C’est que chez lui le plaisir d’écrire relaie le plaisir de voir. D’où les nombreuses digressions ou anecdotes qui émaillent ses chroniques. Il peut ainsi évoquer un souvenir d’enfance ou une ascension de l’Etna pour traiter de la matière picturale qu’affectionne Dubuffet, ou partir du cadeau que vient de lui faire une jeune fille — un grillon emprisonné dans une boîte d’allumettes — pour introduire un texte sur André Masson. Ailleurs, il raconte comment il s’est fait subtiliser son catalogue lors d’un vernissage ou se plaint de la musique que diffusent certaines galeries. « La peinture ne peut s’apprécier que dans le plus grand silence et il faut se boucher les oreilles pour pouvoir ouvrir les yeux. » Il peut aussi se plaire à imaginer un retournement de situation tel que ce serait les objets qui se mettraient à prendre le peintre pour modèle, histoire de nous le montrer dans le feu de l’inspiration ou de sa concentration. Parfois il se fait encore plus fantaisiste, affirmant que le marc de café est « avec la brouette une des plus belles inventions humaines » que la Floride est « un pays où l’on se promène volontiers la nuit » ou prend la défense de la Pologne, estimant que ce n’est pas de sa faute si elle est « neigeuse et slave ». Une façon de s’enchanter sans se leurrer, de savoir se décaler légèrement, à l’image de ce qu’il décèle chez Man Ray : « Avec lui nous sommes toujours, un peu, à côté de la chose.
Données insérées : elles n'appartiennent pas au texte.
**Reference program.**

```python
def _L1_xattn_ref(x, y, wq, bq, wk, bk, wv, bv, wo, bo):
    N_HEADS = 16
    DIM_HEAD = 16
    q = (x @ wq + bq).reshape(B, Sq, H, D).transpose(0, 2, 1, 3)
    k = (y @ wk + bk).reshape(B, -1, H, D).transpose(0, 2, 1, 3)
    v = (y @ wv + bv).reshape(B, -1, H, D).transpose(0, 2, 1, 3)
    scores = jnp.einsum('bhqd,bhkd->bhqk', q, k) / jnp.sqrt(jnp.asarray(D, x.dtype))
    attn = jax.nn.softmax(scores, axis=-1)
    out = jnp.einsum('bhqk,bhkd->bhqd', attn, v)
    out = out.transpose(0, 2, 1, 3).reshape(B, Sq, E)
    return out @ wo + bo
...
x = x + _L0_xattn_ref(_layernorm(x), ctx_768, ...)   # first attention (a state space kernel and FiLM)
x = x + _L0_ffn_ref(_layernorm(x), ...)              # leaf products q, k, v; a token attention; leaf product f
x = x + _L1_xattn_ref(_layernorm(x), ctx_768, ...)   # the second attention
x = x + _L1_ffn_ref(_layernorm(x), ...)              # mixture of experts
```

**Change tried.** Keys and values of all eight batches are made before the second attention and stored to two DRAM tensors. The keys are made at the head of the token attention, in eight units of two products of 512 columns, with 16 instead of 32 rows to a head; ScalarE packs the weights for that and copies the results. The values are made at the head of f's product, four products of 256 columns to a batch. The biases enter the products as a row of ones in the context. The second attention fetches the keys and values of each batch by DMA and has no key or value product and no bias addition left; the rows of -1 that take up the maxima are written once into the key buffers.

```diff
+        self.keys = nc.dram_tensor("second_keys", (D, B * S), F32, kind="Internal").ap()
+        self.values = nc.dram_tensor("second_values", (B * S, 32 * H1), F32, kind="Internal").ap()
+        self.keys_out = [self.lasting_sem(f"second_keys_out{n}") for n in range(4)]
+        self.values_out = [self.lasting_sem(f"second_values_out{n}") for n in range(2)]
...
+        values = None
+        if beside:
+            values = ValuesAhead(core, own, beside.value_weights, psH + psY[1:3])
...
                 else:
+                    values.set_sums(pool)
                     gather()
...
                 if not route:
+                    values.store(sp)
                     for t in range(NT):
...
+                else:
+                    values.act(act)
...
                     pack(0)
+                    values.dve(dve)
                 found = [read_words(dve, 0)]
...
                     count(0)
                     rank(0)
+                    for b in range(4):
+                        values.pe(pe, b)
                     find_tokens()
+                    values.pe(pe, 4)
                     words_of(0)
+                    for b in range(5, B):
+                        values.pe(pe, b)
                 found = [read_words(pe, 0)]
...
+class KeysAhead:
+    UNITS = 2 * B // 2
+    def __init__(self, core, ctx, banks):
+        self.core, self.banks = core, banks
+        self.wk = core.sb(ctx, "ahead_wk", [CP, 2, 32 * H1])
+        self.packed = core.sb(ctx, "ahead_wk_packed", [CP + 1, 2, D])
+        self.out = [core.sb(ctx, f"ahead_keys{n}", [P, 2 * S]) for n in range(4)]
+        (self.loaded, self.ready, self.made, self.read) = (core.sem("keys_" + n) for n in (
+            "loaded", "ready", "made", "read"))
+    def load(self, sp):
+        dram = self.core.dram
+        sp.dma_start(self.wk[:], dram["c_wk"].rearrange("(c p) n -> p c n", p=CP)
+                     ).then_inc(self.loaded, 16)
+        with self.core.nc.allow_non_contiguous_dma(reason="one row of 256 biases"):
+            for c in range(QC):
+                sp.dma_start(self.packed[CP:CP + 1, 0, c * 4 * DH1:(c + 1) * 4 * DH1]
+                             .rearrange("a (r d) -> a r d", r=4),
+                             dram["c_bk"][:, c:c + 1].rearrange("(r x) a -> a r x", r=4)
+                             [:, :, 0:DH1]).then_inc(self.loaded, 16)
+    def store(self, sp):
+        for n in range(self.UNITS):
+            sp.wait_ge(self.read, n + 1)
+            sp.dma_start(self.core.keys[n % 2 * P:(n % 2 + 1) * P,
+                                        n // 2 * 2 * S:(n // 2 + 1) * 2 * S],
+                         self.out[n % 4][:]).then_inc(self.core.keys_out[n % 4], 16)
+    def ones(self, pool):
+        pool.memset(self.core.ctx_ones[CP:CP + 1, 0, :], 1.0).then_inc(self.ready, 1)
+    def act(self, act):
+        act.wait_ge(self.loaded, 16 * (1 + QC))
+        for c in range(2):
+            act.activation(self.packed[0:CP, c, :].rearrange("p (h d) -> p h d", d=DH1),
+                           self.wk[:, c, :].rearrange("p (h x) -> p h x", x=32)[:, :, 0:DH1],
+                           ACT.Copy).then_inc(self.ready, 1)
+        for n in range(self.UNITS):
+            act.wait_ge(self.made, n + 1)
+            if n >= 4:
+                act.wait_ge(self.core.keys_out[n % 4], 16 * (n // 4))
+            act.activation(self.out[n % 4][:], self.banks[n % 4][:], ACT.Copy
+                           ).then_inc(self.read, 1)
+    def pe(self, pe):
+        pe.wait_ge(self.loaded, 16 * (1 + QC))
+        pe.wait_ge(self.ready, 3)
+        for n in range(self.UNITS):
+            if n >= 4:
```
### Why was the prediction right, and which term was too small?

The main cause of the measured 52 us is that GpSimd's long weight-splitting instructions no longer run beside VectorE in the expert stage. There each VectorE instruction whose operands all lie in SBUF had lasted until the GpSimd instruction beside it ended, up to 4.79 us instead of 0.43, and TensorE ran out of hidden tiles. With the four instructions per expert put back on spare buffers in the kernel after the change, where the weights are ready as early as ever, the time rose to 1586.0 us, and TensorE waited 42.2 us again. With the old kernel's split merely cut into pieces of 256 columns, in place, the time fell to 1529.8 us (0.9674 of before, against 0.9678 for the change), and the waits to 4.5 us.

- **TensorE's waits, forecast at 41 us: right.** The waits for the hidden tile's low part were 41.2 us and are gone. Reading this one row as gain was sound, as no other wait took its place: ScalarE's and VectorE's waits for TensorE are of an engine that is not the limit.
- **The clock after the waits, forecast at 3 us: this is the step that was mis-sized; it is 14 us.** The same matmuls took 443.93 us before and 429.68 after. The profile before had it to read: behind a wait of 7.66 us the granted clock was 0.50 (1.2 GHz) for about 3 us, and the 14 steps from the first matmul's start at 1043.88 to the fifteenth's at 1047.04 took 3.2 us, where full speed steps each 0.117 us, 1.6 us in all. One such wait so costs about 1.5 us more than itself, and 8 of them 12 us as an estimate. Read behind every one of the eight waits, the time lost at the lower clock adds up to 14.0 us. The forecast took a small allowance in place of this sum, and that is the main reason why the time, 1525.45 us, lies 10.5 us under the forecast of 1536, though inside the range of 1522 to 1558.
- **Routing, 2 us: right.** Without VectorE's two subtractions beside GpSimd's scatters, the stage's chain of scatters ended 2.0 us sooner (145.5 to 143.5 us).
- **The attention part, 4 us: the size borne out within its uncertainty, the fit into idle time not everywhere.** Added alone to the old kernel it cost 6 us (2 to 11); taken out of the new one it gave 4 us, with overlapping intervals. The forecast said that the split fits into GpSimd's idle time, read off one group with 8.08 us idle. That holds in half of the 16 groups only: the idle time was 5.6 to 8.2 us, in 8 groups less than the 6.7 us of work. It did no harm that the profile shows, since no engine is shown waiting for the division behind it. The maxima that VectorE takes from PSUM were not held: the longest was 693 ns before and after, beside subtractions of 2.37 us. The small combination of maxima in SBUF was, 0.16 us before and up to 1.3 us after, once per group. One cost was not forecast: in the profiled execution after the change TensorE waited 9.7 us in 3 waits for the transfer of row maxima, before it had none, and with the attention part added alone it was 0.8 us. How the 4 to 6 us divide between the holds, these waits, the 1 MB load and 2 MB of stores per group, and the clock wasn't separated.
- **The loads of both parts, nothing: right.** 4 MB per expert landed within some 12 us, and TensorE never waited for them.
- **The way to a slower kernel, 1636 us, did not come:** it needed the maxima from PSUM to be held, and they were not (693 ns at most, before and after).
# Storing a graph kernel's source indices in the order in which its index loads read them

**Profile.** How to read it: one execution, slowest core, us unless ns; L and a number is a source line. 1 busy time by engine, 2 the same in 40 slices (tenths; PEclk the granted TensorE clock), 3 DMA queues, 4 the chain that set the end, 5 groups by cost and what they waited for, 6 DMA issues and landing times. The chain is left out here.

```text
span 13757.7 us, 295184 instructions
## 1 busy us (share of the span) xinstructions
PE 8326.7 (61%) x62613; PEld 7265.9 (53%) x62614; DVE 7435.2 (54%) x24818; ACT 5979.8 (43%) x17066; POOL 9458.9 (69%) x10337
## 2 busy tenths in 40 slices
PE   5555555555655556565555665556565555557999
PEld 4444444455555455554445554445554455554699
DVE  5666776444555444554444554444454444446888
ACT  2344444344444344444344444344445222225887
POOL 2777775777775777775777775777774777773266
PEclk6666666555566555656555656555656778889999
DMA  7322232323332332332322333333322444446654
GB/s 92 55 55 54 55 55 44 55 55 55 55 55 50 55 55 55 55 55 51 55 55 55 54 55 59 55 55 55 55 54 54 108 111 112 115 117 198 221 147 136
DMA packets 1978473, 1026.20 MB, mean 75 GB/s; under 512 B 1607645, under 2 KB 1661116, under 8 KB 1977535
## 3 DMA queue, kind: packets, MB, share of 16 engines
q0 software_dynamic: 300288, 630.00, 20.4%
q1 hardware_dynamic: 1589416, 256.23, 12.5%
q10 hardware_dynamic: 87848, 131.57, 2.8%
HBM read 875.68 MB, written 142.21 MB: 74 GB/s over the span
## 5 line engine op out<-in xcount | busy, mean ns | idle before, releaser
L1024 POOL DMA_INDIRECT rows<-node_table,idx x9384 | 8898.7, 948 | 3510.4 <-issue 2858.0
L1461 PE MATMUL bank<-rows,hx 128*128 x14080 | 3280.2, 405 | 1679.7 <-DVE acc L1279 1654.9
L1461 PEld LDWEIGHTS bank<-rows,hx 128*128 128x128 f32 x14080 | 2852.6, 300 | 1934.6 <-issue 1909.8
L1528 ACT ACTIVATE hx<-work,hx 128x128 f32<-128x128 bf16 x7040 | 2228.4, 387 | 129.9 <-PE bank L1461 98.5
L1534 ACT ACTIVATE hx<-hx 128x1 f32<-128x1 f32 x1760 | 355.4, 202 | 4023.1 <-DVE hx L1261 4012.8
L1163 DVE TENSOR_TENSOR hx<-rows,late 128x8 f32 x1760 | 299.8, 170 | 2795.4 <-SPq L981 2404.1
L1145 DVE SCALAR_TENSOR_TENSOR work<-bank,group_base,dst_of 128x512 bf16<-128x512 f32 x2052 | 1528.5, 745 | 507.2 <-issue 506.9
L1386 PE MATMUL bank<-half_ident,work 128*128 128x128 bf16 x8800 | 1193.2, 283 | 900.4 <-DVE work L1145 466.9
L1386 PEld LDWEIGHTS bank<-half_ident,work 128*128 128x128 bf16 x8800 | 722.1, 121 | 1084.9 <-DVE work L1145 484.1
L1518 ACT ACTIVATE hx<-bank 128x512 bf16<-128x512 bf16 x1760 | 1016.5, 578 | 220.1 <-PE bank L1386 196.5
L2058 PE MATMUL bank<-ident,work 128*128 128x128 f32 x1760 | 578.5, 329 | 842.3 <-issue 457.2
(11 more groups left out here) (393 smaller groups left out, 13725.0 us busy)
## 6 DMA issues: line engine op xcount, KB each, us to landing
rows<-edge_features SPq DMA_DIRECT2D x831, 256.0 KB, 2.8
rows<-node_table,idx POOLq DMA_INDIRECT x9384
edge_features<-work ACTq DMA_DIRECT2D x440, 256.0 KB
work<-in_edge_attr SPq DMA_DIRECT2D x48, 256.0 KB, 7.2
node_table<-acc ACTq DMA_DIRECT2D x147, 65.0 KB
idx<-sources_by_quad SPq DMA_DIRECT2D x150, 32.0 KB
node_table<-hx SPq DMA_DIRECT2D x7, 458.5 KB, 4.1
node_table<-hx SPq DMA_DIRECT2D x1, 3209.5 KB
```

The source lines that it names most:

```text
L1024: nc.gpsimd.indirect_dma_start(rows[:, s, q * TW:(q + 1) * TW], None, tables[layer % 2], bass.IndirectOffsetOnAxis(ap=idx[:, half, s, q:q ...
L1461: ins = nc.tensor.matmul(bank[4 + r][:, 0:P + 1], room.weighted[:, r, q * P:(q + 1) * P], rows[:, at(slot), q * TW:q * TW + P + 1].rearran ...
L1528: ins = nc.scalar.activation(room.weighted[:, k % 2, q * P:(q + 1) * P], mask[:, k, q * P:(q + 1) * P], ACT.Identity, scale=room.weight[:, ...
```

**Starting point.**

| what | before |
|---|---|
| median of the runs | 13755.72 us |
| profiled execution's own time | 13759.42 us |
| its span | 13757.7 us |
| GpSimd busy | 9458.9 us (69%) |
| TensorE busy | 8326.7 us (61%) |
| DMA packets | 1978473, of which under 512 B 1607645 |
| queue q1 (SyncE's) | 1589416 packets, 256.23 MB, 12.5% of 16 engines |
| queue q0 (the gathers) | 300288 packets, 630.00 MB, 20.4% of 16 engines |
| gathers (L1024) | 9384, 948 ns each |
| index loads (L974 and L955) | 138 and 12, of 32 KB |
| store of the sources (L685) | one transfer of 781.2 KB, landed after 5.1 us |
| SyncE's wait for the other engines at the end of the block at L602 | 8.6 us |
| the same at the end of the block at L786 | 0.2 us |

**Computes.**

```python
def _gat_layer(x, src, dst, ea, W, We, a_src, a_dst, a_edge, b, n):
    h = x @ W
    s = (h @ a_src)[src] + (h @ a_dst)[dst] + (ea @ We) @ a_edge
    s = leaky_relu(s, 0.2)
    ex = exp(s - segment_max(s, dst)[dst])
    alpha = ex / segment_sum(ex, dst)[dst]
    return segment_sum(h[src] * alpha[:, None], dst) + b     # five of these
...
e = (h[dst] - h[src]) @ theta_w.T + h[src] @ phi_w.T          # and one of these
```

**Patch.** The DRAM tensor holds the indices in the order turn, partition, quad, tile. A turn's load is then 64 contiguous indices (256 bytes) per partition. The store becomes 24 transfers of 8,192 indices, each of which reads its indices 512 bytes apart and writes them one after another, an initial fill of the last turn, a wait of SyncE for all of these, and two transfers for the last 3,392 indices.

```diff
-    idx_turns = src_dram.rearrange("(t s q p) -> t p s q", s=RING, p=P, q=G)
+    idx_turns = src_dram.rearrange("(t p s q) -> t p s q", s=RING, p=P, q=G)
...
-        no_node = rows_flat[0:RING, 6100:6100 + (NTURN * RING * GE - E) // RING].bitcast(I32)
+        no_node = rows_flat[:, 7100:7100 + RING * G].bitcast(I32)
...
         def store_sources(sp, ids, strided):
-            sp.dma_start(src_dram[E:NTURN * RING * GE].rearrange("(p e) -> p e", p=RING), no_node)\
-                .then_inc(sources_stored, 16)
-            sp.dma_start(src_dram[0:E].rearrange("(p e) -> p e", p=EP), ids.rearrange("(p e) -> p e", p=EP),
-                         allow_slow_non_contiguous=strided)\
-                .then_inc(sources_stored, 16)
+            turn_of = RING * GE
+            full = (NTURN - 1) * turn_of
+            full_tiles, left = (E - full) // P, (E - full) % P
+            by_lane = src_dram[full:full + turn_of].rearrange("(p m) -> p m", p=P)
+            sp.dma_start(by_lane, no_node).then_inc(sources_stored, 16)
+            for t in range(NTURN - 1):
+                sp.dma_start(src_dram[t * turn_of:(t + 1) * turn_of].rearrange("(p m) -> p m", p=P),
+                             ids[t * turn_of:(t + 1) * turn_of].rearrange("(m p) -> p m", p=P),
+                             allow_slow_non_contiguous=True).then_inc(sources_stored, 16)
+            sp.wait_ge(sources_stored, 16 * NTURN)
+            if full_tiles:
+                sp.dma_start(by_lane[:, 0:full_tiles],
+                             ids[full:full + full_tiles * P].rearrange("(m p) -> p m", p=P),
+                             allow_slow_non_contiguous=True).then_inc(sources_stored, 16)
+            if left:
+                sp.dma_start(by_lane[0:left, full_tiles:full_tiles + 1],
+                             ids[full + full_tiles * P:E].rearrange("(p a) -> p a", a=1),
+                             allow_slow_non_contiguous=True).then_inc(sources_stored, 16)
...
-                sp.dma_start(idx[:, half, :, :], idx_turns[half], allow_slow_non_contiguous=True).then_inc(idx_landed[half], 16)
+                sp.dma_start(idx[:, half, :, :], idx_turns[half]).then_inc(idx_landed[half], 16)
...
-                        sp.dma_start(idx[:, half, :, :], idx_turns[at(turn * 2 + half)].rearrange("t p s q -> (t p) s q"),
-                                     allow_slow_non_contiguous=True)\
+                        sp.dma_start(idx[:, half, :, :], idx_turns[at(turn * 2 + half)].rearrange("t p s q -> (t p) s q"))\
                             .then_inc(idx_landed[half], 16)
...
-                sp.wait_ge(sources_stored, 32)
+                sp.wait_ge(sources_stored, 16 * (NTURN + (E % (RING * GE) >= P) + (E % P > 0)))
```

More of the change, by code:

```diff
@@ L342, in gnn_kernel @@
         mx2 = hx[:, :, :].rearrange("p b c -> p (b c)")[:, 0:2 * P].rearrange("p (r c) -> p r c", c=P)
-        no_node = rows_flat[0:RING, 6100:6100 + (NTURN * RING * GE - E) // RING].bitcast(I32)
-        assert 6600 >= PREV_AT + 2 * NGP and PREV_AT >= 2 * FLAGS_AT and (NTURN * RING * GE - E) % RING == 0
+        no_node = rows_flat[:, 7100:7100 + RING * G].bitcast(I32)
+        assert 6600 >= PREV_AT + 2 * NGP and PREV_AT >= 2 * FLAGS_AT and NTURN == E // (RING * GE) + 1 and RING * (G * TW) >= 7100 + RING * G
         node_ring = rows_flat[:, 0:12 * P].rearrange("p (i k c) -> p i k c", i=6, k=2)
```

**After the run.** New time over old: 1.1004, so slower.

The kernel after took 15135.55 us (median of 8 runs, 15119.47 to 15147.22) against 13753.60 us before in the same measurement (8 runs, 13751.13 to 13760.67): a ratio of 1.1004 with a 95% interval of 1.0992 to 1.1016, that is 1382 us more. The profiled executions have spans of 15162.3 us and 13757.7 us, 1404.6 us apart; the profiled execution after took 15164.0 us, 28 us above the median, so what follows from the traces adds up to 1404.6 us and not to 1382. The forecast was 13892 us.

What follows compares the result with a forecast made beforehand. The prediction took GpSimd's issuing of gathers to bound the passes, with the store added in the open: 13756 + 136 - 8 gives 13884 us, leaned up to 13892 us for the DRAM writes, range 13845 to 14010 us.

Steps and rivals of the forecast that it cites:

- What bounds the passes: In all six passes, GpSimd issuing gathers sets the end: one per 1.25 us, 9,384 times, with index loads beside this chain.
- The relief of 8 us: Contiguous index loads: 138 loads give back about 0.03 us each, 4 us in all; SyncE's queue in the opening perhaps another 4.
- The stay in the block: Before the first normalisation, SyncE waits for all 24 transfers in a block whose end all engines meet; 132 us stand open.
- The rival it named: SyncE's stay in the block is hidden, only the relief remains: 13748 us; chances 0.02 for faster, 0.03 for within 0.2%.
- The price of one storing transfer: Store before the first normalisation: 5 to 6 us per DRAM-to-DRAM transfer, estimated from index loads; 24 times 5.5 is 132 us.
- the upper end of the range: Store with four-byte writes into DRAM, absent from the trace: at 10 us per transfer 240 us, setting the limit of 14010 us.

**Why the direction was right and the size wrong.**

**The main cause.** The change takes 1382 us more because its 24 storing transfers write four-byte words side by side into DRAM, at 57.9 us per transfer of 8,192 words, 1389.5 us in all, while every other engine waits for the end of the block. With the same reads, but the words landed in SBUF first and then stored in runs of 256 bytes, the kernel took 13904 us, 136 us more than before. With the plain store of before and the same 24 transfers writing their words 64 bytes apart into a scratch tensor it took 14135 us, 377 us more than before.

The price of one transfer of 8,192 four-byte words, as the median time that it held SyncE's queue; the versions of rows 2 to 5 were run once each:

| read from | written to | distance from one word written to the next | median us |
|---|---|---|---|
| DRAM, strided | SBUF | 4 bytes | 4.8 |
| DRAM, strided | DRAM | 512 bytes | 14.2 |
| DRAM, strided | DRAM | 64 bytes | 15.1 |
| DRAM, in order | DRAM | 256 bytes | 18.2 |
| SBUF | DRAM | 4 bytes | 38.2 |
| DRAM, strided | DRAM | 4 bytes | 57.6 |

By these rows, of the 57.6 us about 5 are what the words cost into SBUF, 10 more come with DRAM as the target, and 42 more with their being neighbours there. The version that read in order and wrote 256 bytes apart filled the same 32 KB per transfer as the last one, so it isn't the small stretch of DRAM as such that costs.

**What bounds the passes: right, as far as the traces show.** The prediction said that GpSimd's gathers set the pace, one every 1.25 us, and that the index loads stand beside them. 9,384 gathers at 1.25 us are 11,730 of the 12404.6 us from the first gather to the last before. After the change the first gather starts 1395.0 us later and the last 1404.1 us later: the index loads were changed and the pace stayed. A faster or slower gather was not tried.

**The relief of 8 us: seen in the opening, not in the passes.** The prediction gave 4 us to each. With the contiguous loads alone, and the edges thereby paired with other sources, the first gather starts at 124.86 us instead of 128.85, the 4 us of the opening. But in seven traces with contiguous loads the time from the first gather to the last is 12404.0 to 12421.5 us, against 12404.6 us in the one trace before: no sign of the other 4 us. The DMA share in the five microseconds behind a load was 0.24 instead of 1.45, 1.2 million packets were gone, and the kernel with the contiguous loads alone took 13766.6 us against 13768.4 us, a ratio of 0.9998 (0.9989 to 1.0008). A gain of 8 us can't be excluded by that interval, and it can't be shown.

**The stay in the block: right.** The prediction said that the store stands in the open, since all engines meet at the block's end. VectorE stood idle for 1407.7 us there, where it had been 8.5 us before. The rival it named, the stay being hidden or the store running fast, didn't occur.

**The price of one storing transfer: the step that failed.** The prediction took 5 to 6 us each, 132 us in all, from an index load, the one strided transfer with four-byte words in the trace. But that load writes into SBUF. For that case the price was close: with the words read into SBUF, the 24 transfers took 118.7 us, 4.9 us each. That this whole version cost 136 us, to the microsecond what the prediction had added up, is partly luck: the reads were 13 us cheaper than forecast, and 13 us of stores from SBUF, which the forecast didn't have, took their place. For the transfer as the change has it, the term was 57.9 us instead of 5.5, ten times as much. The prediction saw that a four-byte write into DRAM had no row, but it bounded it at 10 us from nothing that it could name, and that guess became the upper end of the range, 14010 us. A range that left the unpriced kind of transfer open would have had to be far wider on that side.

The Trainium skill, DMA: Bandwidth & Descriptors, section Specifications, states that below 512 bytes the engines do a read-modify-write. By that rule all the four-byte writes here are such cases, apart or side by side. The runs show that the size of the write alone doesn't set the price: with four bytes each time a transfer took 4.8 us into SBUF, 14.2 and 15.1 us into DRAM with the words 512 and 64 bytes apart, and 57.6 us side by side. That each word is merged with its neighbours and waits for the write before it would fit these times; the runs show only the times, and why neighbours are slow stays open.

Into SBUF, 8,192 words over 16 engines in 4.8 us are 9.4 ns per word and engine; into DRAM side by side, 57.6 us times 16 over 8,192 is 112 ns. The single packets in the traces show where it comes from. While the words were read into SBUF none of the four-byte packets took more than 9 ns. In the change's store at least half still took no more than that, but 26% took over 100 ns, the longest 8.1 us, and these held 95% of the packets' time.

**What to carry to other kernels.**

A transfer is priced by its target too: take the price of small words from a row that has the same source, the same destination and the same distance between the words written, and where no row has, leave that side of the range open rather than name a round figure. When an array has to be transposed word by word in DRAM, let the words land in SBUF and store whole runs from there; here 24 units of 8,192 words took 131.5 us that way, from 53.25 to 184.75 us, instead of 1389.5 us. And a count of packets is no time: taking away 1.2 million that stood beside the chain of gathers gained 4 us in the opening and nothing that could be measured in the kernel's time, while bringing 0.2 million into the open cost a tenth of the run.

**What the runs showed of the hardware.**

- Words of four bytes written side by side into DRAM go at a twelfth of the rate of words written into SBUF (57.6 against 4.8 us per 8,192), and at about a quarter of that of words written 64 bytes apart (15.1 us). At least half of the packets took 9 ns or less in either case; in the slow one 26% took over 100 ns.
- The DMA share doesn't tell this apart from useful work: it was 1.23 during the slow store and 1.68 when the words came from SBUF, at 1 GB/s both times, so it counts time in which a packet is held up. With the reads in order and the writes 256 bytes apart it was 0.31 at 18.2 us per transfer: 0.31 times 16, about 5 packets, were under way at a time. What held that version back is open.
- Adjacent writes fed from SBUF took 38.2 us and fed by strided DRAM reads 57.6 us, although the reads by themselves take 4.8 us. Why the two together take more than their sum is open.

Grâce à cet à-côté, nous sommes presque déjà au cœur de la poésie. »
Une poésie constamment présente au fil des émouvants portraits d’Apollinaire, de Max Ernst, de D.-H. Kahnweiler ou des visites des ateliers de Giacometti, Braque, Ubac, Germaine Richier, Picasso... Une manière de constater combien le véritable artiste est d’abord un être qui vit dans l’univers et se montre doué de « ce sens universel qu’on appelle génie poétique, intuition des forces et correspondances secrètes du monde».